Mochuelos

Dibujitos de Bullito que fotografía Paula.
Fotografía: Dibujitos de Bullito que fotografía Paula.

Cuando mi cuarto era todo oscuridad y silencio, la casa dormida, la calle desierta y hasta los gatos callaban, yo abría los ojos y los veía iluminados como el niño dios de navidad. Piaban, graznaban, hasta maullaban a toda garganta, aunque solo yo los podía oír. Las cuatro crías de mochuelo tenían toda el hambre del mundo. Sacaba del primer cajón de la mesilla de noche una caja grande de las pastillas juanolas, llena de moscas muertas, y a cada uno le alcanzaba hasta el pico cinco dípteros. Al terminar el rito, callaban, cerraban sus enormes ojos amarillos rayados a medida que se apagaba el nido al pasar del blanco reluciente al triste amarillo, para rápido quedarse en un color pavo que se desvanecía.

Así ocurrió durante muchas noches, o quizás madrugadas, hasta que el viaje a Ronda – todo excitación – terminó con el hechizo. Este despertar mágico lo conté muchos años después a algunos amigos y familiares y no hubo nadie que no lo creyera. Llegué a pensar que lo debía de contar con magisterio para que lo sintieran como real, una historia auténtica.

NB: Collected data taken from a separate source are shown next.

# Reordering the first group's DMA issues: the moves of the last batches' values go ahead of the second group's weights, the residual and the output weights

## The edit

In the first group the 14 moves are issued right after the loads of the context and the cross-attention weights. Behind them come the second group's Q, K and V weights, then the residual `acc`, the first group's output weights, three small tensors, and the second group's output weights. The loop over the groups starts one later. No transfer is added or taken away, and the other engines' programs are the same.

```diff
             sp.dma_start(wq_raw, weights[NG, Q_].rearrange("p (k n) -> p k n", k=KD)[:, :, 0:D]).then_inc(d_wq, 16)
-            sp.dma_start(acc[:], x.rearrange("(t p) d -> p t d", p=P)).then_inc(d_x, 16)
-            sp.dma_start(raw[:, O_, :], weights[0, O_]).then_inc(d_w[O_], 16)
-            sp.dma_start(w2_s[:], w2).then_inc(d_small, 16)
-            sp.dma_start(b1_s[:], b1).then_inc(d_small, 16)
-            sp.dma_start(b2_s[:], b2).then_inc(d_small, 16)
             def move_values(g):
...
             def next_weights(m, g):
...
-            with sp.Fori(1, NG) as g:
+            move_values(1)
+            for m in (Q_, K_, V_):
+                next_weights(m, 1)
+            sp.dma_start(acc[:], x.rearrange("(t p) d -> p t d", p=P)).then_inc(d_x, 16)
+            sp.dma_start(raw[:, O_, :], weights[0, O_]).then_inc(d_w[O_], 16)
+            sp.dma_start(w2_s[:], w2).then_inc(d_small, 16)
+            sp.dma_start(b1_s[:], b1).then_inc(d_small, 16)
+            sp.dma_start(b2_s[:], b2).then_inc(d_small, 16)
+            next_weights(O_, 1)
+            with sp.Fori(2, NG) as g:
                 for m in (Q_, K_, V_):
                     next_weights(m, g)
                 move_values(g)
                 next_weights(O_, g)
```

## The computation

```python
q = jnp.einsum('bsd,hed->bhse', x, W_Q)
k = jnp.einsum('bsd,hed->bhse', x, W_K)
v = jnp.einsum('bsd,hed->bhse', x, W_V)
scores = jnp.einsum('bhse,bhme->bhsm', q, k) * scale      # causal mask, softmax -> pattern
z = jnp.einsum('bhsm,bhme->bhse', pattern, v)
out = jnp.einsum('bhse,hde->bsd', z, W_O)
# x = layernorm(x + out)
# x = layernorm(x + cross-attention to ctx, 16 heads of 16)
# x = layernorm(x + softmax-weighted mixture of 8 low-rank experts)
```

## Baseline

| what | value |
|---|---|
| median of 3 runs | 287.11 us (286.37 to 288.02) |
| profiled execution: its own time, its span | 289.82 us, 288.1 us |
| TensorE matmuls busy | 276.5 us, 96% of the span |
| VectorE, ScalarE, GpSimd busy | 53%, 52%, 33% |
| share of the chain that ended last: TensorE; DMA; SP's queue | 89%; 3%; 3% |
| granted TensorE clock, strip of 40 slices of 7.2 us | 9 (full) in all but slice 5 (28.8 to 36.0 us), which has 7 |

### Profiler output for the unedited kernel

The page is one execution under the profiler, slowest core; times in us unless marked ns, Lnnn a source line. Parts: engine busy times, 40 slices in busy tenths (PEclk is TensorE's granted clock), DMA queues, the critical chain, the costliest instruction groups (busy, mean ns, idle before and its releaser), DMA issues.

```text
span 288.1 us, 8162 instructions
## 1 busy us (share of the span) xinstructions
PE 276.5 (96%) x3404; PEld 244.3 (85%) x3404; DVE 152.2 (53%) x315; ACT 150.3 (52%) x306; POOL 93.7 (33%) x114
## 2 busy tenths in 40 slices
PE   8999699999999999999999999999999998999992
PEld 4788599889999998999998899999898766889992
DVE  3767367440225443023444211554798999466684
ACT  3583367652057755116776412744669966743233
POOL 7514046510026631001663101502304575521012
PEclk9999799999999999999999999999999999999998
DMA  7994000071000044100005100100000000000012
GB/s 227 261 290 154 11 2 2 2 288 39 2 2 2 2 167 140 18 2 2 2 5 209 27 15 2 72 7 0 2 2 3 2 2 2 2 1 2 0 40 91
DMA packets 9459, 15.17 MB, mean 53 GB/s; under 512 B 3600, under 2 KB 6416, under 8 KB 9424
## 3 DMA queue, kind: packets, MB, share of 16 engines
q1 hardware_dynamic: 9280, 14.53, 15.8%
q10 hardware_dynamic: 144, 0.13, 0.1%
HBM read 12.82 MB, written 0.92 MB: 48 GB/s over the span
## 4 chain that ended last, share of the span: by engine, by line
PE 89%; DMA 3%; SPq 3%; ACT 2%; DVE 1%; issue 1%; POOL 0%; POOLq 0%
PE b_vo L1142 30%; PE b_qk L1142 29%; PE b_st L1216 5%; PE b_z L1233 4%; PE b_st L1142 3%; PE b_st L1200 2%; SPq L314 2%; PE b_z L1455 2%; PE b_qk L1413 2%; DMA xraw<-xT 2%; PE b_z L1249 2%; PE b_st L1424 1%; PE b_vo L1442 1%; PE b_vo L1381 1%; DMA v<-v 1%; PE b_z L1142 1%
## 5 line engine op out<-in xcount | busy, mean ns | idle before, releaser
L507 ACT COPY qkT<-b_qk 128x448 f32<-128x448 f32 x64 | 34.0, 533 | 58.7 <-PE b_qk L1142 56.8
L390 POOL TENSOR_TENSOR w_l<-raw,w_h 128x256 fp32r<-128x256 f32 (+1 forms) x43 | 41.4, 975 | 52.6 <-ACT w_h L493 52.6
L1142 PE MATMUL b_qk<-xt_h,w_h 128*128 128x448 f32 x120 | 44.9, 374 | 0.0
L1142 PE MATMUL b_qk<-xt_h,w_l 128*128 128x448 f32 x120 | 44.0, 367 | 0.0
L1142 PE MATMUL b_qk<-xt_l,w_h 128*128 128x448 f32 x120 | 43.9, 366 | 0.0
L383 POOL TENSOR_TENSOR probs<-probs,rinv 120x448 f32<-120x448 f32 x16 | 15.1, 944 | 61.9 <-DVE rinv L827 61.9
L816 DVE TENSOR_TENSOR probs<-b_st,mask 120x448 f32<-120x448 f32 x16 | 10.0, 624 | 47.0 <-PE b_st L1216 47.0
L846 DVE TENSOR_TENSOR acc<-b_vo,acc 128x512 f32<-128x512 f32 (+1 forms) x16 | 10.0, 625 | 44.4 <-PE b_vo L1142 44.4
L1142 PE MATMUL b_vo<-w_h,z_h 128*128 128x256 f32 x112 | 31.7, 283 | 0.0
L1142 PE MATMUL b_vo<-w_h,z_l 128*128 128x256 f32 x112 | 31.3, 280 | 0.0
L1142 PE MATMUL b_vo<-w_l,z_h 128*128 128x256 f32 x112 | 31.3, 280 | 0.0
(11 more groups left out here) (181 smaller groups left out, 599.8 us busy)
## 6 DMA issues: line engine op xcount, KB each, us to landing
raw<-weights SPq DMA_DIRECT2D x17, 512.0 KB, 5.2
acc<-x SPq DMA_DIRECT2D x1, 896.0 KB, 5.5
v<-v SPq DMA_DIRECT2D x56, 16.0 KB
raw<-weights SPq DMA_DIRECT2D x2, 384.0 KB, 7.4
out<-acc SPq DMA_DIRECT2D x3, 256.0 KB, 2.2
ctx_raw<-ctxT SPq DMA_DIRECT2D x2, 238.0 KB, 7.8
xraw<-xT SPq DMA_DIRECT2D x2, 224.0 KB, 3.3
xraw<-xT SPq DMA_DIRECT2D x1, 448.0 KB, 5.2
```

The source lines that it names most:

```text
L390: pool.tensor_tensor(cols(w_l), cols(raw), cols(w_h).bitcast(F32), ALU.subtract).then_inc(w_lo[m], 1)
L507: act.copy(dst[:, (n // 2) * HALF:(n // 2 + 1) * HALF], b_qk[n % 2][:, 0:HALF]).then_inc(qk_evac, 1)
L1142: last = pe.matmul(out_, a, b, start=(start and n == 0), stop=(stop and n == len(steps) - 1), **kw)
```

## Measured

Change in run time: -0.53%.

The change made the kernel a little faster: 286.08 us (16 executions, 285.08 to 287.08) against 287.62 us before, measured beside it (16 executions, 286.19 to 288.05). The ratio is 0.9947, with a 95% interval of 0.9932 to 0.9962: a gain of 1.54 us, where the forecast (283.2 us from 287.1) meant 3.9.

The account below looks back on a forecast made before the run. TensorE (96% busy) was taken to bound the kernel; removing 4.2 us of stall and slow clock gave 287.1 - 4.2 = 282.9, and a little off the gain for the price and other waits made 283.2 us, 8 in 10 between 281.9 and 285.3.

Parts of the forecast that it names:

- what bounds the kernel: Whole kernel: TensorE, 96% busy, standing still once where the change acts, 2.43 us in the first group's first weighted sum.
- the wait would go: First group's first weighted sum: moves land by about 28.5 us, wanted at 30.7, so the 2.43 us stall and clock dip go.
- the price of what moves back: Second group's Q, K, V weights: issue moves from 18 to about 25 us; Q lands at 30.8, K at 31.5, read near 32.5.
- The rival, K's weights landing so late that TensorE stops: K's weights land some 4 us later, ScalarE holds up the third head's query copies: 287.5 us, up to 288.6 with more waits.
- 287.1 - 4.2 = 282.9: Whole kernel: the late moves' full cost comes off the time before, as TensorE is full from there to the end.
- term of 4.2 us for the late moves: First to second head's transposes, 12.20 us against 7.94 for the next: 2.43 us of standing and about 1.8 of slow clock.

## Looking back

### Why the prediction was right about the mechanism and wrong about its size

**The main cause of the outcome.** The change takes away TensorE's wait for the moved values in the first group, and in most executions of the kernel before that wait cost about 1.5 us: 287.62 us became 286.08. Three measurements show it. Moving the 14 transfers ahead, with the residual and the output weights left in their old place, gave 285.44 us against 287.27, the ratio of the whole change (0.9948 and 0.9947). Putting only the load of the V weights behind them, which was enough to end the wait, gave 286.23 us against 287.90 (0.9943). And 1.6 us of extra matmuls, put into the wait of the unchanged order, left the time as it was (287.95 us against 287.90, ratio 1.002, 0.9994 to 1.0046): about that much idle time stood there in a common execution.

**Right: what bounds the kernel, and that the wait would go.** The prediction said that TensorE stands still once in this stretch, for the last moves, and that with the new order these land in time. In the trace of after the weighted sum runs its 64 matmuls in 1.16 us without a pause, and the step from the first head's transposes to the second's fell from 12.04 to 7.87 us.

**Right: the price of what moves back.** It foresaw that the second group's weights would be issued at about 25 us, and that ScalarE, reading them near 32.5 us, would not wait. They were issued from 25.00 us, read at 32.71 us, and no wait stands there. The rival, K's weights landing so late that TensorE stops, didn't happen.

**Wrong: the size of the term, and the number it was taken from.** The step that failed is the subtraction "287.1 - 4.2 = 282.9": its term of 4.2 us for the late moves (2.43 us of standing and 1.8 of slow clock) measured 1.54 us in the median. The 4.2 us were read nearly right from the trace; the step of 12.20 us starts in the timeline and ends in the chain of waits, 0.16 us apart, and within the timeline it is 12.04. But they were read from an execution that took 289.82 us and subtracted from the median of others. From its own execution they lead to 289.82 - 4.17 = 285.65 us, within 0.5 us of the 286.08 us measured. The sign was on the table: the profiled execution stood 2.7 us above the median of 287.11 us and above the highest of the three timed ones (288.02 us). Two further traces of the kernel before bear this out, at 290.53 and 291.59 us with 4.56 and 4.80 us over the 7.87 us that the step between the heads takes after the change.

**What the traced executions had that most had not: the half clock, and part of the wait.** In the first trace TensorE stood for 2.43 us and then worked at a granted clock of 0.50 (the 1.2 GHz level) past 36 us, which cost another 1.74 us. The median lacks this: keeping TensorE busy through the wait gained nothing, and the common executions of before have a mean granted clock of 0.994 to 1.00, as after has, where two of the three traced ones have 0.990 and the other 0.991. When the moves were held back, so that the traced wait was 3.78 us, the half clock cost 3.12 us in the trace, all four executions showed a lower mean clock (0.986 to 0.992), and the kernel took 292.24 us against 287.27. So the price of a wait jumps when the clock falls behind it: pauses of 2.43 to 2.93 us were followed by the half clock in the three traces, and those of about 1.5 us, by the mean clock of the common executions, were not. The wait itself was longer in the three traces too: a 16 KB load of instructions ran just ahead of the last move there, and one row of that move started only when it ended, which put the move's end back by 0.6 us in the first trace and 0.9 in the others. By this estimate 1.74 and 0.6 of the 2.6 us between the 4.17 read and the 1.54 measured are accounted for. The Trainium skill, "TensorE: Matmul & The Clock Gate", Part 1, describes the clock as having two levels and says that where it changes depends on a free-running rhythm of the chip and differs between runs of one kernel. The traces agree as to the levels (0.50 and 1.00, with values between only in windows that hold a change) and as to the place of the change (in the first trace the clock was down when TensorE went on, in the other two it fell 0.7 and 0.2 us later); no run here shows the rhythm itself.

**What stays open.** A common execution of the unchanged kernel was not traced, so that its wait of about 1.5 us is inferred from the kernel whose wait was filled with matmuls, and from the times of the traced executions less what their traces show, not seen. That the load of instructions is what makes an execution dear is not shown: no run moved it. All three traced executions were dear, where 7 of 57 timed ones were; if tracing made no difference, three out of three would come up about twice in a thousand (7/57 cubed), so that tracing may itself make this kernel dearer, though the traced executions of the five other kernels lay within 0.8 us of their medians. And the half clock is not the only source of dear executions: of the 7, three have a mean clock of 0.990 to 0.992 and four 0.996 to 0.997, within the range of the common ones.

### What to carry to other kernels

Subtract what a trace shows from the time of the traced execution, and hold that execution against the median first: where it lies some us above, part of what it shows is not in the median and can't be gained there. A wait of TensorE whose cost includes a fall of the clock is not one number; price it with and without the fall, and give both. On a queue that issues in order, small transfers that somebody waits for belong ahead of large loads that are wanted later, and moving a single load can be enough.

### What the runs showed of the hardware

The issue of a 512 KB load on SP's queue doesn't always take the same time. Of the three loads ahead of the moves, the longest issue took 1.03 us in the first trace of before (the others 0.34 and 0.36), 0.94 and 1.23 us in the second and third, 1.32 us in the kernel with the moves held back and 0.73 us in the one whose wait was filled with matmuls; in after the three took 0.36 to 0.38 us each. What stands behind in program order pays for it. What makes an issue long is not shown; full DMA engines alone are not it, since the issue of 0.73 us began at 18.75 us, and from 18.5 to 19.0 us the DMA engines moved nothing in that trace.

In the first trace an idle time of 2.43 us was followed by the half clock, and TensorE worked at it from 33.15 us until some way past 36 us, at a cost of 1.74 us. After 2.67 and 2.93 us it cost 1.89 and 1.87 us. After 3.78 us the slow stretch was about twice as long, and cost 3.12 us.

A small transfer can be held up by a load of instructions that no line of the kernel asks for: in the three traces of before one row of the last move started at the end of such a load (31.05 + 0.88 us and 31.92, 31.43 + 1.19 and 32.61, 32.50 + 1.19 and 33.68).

Así era. Una tarde calurosa de primavera, las herraduras de la yegua arrastrando el polvo de la vereda y mi padre con la chambra al hombro: la dehesa era un concierto desordenado y sinfónico de múltiples sonidos. El piar de los pájaros competía con el  sssssssssssss manso del viento contra los alares arromerados del encinar, el beee cencerrero de un rebaño de ovejas lejano y el piafar periódico y riguroso de la yegua.  De pronto, la algarabía niña muy próxima de unos pollitos. Estaban al lado. Mi padre detuvo la caminata, contuvo la jaca y aguzó el odio. “¡Mochuelos! ¡Son mochuelos! Están cerca; allí, allí, en el villar”. Ató la alazana a la rama de un quejigo y corrió hasta un promontorio de piedras bien ordenado.

 

«Allí estaban cuatro polluelos de mochuelo hambrientos».

 

Salté de la enjalma (también por encima del grito de mi madre) y salí chutando hasta el villar que, con sumo cuidado, desmontaba mi padre. Antes de que yo llegara me alcanzó su sonrisa enorme y la mirada alegre de unos ojos como soleadas piedrecillas verdes: ¡había visto el tesoro! Allí estaban cuatro polluelos de mochuelo con sus picos tan abiertos como escandalosos; gargantitas rosadas en unas cabezas prominentes y cuerpecillos revestidos de un plumón pardo negruzco atravesado por rayones deslucidos de amarillo blancón. “Tienen hambre”, dije. Pero mi padre ya se había percatado y buscaba alrededor no se qué para aliviarles la gazuza. Un hormiguero próximo vino en nuestra ayuda. Durante unos minutos no hicimos otra cosa que acarrear hormigas para calmarlos.

“¿Nos los llevamos al cortijo?”. “No, hay que dejarlos con sus padres. Míralos, míralos, están revoloteando preocupados por si los maltratamos”. Volvió a poner las piedras que ocultaban el nido y nos fuimos, aunque ese nido se vino conmigo para siempre.